Barbara Madeloni is a senior lecturer in the Department of Teacher Education and Curriculum Studies at the University of Massachusetts Amherst and a member of the Education Radio collective.

Saturday, March 17, 2012

Charter Schools: The Great Scam of Our Time


You can down load mp3s of this program here:
Audioport (podcast)
Internet archive

In this weeks episode of Education Radio we attempt to answer the question "why is it important to keep public education public, and what role do charter schools play in privatizing education?  Julie Cavanaugh, Lisa Donlan, Pauline Lipman, Brian Jones, William Watkins, Karen Lewis, and Kevin Kumashiro all help us to answer this question.

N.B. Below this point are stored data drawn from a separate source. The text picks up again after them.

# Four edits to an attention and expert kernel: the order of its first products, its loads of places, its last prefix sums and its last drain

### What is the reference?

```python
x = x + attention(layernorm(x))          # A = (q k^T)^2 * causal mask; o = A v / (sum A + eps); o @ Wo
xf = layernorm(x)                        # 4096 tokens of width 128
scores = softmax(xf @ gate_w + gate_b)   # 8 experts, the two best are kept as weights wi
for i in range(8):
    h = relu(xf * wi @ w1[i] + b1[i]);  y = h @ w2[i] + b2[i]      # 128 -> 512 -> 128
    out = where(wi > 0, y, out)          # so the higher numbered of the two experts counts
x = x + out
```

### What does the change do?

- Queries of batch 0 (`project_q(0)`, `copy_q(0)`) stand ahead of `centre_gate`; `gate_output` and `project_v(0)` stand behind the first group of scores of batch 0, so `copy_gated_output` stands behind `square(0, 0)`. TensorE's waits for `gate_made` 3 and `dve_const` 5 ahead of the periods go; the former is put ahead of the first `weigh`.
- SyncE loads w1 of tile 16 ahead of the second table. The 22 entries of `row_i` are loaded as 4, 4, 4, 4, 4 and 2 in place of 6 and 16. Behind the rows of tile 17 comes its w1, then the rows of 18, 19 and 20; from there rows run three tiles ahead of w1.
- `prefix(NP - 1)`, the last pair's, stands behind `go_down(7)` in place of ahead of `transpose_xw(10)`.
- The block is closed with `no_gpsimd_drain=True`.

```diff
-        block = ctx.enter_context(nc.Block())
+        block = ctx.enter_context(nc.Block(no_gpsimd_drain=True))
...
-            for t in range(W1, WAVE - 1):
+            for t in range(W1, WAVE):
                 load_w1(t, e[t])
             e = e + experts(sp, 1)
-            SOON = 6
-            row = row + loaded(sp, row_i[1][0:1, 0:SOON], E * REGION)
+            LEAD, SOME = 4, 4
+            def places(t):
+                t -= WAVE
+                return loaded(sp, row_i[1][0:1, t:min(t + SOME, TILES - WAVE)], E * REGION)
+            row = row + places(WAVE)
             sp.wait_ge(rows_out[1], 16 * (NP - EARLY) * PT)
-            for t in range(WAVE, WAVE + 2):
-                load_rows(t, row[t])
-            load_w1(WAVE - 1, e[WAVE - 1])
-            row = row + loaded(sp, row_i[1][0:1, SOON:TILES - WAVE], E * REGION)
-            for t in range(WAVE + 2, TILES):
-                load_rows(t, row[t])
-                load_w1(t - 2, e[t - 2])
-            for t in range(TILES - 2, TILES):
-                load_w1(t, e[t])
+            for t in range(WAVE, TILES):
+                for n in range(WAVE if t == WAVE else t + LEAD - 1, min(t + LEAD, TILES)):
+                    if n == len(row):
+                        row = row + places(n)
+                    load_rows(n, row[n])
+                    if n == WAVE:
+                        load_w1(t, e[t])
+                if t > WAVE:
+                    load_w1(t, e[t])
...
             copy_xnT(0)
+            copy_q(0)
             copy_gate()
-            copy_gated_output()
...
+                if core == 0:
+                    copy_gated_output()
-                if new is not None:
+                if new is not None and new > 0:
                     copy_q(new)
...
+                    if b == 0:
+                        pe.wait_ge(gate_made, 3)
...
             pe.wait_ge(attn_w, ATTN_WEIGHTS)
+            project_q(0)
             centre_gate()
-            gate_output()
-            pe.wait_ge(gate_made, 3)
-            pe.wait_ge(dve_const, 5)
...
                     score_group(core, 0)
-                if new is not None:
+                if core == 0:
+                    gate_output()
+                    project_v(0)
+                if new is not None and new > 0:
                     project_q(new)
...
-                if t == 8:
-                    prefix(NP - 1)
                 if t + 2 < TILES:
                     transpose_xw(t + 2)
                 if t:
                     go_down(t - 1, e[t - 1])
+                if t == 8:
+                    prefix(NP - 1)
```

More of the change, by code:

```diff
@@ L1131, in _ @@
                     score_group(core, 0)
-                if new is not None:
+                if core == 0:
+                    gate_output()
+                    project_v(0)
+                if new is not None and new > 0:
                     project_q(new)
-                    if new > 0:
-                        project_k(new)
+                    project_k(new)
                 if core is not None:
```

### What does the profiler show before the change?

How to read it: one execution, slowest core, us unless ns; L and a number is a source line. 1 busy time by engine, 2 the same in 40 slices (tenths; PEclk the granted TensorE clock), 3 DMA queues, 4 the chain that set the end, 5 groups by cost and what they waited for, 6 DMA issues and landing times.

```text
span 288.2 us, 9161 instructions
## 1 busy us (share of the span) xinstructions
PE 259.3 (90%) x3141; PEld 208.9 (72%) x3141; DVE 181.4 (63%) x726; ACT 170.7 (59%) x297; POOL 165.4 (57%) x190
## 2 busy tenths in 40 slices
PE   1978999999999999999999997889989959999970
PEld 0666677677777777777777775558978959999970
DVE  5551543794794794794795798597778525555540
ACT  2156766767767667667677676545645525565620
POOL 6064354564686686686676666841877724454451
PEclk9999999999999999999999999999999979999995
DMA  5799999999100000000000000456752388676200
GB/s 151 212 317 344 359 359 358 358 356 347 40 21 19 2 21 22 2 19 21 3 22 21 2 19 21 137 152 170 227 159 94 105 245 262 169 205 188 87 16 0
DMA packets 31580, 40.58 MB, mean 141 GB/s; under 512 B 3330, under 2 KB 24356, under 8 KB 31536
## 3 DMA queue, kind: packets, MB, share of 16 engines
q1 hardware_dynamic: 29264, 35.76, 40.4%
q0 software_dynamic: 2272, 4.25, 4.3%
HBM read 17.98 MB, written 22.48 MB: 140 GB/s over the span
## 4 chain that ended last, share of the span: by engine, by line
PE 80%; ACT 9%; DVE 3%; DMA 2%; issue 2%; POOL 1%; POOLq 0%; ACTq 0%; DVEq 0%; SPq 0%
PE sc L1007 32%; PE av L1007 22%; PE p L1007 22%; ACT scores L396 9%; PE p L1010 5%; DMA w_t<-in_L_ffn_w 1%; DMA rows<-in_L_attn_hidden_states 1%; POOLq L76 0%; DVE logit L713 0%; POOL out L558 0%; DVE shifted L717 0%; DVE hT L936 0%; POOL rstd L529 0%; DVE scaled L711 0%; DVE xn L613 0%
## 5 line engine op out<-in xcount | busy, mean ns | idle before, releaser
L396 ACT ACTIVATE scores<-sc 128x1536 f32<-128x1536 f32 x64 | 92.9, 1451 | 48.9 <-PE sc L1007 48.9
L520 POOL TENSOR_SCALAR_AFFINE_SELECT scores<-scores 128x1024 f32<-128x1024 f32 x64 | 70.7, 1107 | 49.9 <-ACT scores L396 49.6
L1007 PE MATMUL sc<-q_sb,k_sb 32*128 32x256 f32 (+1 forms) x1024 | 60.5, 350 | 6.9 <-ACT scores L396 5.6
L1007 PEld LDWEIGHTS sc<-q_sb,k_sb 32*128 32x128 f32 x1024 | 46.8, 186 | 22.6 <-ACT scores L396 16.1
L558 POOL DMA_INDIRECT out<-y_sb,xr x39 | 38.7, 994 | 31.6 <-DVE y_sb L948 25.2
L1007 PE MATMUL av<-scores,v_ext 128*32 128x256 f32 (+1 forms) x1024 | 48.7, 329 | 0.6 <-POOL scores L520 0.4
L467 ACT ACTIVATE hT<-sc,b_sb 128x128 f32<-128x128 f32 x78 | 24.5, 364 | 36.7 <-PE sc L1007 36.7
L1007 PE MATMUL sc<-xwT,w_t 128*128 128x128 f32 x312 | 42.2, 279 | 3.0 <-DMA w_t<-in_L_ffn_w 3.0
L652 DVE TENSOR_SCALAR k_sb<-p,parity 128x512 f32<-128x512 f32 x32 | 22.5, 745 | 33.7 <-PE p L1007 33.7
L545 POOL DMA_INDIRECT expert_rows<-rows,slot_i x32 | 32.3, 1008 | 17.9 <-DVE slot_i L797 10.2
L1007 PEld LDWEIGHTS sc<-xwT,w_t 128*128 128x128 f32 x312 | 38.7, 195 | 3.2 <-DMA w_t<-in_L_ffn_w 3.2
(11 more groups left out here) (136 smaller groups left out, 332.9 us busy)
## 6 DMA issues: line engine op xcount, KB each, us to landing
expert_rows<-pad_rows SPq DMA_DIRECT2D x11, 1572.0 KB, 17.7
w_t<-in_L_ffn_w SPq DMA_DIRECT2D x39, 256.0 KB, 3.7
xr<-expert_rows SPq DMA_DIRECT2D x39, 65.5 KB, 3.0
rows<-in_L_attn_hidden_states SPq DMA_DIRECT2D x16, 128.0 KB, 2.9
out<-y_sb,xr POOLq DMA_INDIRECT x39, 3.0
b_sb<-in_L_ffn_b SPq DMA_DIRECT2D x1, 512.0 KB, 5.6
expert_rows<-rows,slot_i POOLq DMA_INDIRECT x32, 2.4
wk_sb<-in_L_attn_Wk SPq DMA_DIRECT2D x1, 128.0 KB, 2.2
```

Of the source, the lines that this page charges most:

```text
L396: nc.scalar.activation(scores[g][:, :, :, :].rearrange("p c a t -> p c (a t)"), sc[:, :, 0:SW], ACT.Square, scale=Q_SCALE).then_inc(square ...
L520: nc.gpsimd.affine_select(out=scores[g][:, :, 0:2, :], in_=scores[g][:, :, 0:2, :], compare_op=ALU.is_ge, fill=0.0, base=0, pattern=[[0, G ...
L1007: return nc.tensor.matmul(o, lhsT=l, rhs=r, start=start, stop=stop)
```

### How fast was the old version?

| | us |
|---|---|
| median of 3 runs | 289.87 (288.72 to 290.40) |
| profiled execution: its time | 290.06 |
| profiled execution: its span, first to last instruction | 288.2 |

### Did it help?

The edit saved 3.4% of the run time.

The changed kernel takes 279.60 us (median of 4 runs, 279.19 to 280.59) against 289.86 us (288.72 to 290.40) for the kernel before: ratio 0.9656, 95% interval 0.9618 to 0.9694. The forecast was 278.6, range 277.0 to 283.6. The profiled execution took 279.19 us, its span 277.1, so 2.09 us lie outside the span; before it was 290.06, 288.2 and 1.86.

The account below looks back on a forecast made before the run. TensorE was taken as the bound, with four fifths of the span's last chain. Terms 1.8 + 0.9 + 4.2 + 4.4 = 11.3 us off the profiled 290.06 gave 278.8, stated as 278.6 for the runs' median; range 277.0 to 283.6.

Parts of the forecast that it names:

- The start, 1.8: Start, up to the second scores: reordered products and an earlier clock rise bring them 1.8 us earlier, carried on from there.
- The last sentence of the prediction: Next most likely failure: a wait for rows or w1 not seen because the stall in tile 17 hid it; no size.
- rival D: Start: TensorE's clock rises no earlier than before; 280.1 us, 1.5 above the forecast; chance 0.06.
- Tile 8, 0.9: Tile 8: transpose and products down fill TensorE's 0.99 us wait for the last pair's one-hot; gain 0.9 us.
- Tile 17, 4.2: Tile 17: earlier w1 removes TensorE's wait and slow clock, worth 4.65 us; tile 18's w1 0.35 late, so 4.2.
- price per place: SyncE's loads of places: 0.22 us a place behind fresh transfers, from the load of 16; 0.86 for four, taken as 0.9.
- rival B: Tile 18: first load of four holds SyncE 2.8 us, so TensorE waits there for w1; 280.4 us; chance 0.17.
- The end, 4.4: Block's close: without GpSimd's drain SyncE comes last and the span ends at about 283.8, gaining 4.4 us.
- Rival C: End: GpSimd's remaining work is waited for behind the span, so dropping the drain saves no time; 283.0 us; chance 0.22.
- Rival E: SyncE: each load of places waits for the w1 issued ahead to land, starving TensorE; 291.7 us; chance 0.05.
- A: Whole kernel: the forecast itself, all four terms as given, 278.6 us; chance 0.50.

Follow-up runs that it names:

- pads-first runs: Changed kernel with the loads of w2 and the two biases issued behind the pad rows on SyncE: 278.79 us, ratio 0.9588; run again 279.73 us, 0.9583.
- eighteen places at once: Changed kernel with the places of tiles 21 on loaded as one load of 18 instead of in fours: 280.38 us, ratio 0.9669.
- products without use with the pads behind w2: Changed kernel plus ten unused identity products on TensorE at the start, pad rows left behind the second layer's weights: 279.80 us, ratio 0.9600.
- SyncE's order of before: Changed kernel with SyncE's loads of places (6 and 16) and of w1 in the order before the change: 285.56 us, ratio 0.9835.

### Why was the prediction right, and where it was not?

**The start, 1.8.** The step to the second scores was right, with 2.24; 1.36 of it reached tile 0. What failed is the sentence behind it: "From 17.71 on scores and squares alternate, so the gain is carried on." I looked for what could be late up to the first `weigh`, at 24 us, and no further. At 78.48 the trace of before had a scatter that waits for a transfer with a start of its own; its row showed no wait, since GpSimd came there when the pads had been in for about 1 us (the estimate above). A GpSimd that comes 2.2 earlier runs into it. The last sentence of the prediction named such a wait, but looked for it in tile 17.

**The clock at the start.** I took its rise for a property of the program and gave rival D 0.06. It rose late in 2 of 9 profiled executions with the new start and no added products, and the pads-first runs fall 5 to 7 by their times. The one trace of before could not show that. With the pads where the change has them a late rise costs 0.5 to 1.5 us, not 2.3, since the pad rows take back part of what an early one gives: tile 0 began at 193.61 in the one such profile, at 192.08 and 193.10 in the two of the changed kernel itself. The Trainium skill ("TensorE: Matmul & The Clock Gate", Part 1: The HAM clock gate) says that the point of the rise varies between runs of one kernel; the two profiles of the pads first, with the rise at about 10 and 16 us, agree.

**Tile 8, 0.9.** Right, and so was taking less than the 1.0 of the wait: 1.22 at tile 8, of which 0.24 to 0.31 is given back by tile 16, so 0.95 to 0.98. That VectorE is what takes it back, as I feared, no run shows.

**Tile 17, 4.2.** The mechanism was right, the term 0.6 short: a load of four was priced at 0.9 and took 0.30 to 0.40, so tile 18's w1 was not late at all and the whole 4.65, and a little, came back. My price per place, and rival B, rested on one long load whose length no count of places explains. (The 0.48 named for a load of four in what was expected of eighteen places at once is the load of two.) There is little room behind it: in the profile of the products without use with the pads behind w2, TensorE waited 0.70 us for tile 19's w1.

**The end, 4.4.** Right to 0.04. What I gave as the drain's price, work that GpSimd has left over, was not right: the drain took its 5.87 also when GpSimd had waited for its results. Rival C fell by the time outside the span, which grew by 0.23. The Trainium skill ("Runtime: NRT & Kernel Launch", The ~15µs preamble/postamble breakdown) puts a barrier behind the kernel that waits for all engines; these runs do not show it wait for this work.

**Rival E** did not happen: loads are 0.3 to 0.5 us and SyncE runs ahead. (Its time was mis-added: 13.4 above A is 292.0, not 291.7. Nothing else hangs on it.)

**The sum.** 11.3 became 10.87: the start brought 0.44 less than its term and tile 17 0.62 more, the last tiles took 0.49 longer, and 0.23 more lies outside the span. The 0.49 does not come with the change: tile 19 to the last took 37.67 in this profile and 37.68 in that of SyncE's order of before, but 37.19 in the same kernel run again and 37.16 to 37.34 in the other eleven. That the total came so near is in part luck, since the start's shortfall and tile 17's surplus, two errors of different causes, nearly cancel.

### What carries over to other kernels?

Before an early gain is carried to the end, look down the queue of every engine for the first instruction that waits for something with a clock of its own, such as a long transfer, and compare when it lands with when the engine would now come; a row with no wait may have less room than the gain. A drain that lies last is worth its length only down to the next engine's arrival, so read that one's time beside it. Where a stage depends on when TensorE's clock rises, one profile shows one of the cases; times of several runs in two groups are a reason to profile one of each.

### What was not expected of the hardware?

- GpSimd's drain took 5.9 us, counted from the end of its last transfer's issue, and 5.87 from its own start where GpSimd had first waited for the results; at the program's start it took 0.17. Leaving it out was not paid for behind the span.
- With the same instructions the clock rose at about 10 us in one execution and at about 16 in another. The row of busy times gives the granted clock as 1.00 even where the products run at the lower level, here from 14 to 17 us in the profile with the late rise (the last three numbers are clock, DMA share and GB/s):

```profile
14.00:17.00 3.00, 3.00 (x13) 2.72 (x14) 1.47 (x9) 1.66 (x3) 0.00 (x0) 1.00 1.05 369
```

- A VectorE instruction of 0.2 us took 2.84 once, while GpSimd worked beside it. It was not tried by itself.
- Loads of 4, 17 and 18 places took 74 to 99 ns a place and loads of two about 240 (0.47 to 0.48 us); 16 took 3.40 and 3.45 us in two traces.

First we'll hear from Julie Cavanaugh, a special education teacher, activist, and filmmaker in Red Hook Brooklyn about her activism in the fight against charter schools. Julie, along with other members of the Grassroots Education Movement directed, wrote, and is featured in the documentary "The Inconvenient Truth Behind Waiting for Superman." Julie helps us understand the myths and realities about charter schools.

Parent, activist, and one of the other filmmakers, Lisa Donlan will than explain the role that money and profit play in the privatization of public schools.

Pauline Lipman
Later in the show, Pauline Lipman, professor, activist, and author of the book The New Political Economy of Urban Education: Neoliberalism, Race, and the Right to the City helps us to understand how discourses of blame, pathology and choice have been used to garner support for charter schools and further privatize public education.

Teacher, activist, and filmmaker Brian Jones then examines the intersections between racism, classism and the corporate education reform movement. 

William Watkins
Next, University of Illinois Chicago, Professor William Watkins answers our questions about the racism behind the education reform movement, the ways in which corporate education reformers appropriate the language of social justice, and how the education reform movement could lead to the dismantling of universal public education. Dr. Watkins is the editor of The Assault on Public Education, Confronting the Politics of Corporate School Reform.

Karen Lewis
Karen Lewis, current president of the Chicago Teachers Union and nationally board certified teacher, describes some of the troubling impacts of charter schools both in Chicago and across the country.

Kevin Kumashiro
Finally, we speak with Kevin Kumashiro, professor of Asian American Studies and Education at the University of Illinois Chicago and president elect of the National Association of Multicultural Education, about the potential for public education to be used as tool for resistance and liberation.

Dr. Kumashiro's latest book, Bad Teacher!: How Blaming Teachers Distorts the Bigger Picture, takes aim at the current discourse on education reform, paying particular attention to the ways that scapegoating public-school teachers, teachers unions, and teacher education masks the real, systemic problems.

Saturday, March 3, 2012

Racism, Class and the Attack on Public Education: A Talk by Brian Jones


In this episode we spend the hour listening to a talk by Brian Jones titled “Still Separate, Still Unequal: Racism, Class and the Attack on Public Education.” He was speaking to a group of teachers and parents in New York City this past February as part of Black History Month.

Brian Jones
Brian has worked as an elementary school teacher in Harlem and is currently a fourth grade public school teacher in Brooklyn, NYC. Brian participated with the Grassroots Education Movement, GEMNYC, to produce the documentary An Inconvenient Truth Behind Waiting for Superman in 2011. This documentary was a response to the widely publicized film Waiting for Superman, produced by Participant Media, which also produced An Inconvenient Truth. Education Radio episode 5 “Exposing the Myth of Education Reform” from September of last year highlighted Jones’ work on this documentary and can still be heard on our blog.

In his talk, Brian draws connections between attacks on labor and attacks on public schools. He suggests education reformers’ emphasis on test scores, teachers and outcomes is about “excellence” (using their words), but not equity. Brian addresses the increasingly undemocratic process by which these neoliberal reforms are being implemented, and the potential power of true solidarity between parents and teachers.